You have my vote, If you get the chance, check out my dream "From Australia With Love" and PLEASE PLEASE PLEASE vote for it!




A wonderful vision. If you would, please vote for mine too. Maybe one of us may win! Should be done - inspirational.


You have my vote.


You've got my vote and my suitcase is packed and I'm ready to help - Libby


I'm with Libby. You've got my vote and I'll gladly help. what we've done to native americans is as criminal and ugly as anything in the history of mankind.


You have my vote. Good luck.


I really hope you win. This is something I would like to see documented.


Sounds like a worthy and visually terrific project. I have visited a few U.S. Indian reservations and the sad results of what was done to those poor people are still painfully evident in many (not all) of them.


Art.....this sounds like a wonderful project; both the enlightenment of the story of how our government sometimes has a very dark and tragic past and the dramatic imagery that helps tells the story.

Off to Asia for two weeks.......Oscar 1


Art I must sincerely thank you for your inspiration to the interest and development of my hobby.
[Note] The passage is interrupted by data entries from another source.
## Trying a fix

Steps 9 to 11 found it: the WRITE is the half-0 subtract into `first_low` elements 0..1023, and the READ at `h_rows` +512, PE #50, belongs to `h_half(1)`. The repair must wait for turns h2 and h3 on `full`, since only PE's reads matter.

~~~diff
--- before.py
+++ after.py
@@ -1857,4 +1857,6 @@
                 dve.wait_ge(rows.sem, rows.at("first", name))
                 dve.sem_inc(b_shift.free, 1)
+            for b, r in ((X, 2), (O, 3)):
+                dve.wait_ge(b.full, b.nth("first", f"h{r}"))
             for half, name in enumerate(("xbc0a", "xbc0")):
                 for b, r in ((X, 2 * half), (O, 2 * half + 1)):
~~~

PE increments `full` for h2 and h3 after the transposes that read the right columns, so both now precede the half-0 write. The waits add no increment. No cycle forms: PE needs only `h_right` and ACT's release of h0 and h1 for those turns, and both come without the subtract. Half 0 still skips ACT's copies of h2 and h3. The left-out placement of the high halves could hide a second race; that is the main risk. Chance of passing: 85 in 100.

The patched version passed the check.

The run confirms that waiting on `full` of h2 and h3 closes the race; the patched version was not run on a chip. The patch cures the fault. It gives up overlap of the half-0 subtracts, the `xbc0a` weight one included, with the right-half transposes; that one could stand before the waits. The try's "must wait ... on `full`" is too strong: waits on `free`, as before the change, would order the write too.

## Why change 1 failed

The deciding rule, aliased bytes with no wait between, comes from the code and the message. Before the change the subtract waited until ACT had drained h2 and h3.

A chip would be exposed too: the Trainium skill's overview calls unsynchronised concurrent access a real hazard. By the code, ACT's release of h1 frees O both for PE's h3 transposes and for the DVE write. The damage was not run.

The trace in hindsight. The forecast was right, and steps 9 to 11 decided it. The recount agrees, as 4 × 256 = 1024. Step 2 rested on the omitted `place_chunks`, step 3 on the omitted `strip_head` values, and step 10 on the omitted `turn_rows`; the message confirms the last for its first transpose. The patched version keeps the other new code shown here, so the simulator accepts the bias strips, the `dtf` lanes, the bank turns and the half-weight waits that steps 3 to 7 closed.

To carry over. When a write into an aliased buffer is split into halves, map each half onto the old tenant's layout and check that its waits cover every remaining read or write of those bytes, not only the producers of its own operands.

I have resisted the urge to buy a new camera and I still consider my hobby as a constant effort to improve my skills and my inner vision. The old "Olly E-20" still captures some treasures.
Oscar 1


Happy to support your effort. I have several friends (aquaintances) who were/are 'survivors'. Some
>of them are unable to even relate their experiences because their
>heads are too badly screwed from the experience.


I have read many books over the years on native americans, always was disgusted on what happened in this country with wiping out the native peoples. This project is a good one! people need to show more understanding and compassion to native americans today.


Wonderfully written! I will be anxious to see the photos.


Glad to lend whatever support to help it happen. We do indeed need to start in our own backyards and fight for the rights and future of our First Peoples. Good luck.


John from DDQ. I voted for you! Hope you'll support my idea on sustainable agriculture as well.


Great idea, hope you get to do it.


Good luck, Arthur. You've chosen a story that needs to be told. Count me in when you go.


Arthur-- You've got my vote and my confidence. Excellent underreported subject. Missed you this March. Count me in when Jo goes to help! patsyhale


Good idea, check out mine and vote for me if you like it. Its about poverty and society in 3rd world countries and how they are controlled, devastated by their governments and western industrialized nations.